Activity> Lines of the listing below that contain the string "onehot" are to be returned.

Data for processing>

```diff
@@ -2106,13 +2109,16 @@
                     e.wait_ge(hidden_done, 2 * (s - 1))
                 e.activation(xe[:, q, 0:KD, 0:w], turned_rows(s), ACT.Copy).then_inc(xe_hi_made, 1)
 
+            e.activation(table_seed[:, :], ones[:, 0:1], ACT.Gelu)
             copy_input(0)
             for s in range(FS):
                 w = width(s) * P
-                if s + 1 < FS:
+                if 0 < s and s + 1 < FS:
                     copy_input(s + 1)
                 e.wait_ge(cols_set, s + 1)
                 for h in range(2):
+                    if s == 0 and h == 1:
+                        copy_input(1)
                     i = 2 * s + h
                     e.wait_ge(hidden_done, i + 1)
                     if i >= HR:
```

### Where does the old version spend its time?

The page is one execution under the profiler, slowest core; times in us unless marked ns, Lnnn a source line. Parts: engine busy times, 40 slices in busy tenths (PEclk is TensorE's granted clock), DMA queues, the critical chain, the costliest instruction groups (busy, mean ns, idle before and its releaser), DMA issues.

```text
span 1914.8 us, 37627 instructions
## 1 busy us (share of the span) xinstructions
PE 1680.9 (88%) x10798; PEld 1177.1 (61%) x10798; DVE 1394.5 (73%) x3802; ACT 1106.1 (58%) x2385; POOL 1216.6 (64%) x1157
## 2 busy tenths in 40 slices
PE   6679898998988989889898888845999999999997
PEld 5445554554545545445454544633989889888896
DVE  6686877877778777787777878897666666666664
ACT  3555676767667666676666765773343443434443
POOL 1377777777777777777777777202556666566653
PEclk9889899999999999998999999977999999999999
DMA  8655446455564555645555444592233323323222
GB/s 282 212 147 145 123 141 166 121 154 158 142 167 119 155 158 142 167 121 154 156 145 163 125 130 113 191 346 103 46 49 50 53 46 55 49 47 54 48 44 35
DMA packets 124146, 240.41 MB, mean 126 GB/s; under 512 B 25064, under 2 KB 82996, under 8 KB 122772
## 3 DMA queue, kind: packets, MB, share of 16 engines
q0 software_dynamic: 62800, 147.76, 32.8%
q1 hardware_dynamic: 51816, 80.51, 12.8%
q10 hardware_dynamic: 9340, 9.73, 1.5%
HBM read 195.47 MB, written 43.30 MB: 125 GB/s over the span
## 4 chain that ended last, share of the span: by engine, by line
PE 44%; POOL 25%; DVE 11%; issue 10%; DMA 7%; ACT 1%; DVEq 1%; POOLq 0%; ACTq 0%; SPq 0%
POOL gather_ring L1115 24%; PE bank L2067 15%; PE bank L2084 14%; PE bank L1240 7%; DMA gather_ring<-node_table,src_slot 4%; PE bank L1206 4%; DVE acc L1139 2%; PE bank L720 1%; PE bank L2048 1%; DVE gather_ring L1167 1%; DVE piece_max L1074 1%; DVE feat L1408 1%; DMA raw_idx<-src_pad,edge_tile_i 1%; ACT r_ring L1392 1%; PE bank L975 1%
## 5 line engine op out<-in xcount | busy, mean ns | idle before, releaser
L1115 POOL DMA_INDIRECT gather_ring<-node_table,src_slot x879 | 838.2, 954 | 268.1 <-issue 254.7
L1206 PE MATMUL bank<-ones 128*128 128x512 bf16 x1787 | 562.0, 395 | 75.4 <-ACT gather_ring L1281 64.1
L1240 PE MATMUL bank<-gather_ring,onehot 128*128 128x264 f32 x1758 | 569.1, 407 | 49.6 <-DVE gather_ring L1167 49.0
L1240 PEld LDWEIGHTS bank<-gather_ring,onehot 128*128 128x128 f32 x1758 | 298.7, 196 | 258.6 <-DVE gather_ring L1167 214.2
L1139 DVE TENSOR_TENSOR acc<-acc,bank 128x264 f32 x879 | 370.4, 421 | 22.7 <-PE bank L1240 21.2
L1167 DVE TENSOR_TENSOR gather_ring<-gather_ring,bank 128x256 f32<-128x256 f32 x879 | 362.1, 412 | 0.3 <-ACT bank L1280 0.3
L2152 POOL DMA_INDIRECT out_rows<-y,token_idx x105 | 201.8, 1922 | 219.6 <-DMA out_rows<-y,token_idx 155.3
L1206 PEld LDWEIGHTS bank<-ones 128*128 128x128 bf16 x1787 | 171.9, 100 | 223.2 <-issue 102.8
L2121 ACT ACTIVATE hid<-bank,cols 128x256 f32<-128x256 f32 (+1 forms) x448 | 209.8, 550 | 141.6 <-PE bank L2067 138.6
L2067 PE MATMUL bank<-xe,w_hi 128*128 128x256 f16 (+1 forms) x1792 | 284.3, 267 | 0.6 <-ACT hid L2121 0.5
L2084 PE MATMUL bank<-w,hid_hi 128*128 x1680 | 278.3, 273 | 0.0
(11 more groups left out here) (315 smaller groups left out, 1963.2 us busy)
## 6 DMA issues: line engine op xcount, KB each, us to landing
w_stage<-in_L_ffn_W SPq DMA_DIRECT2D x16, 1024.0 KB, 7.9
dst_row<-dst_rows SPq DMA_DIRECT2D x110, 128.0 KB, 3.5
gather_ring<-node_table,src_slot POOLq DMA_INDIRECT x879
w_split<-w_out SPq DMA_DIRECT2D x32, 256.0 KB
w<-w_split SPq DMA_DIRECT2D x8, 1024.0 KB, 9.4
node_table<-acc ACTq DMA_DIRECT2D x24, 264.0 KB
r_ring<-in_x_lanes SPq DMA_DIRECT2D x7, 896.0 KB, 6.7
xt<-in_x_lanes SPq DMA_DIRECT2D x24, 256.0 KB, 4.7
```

Reply to the exercise>
L1240 PE MATMUL bank<-gather_ring,onehot 128*128 128x264 f32 x1758 | 569.1, 407 | 49.6 <-DVE gather_ring L1167 49.0
L1240 PEld LDWEIGHTS bank<-gather_ring,onehot 128*128 128x128 f32 x1758 | 298.7, 196 | 258.6 <-DVE gather_ring L1167 214.2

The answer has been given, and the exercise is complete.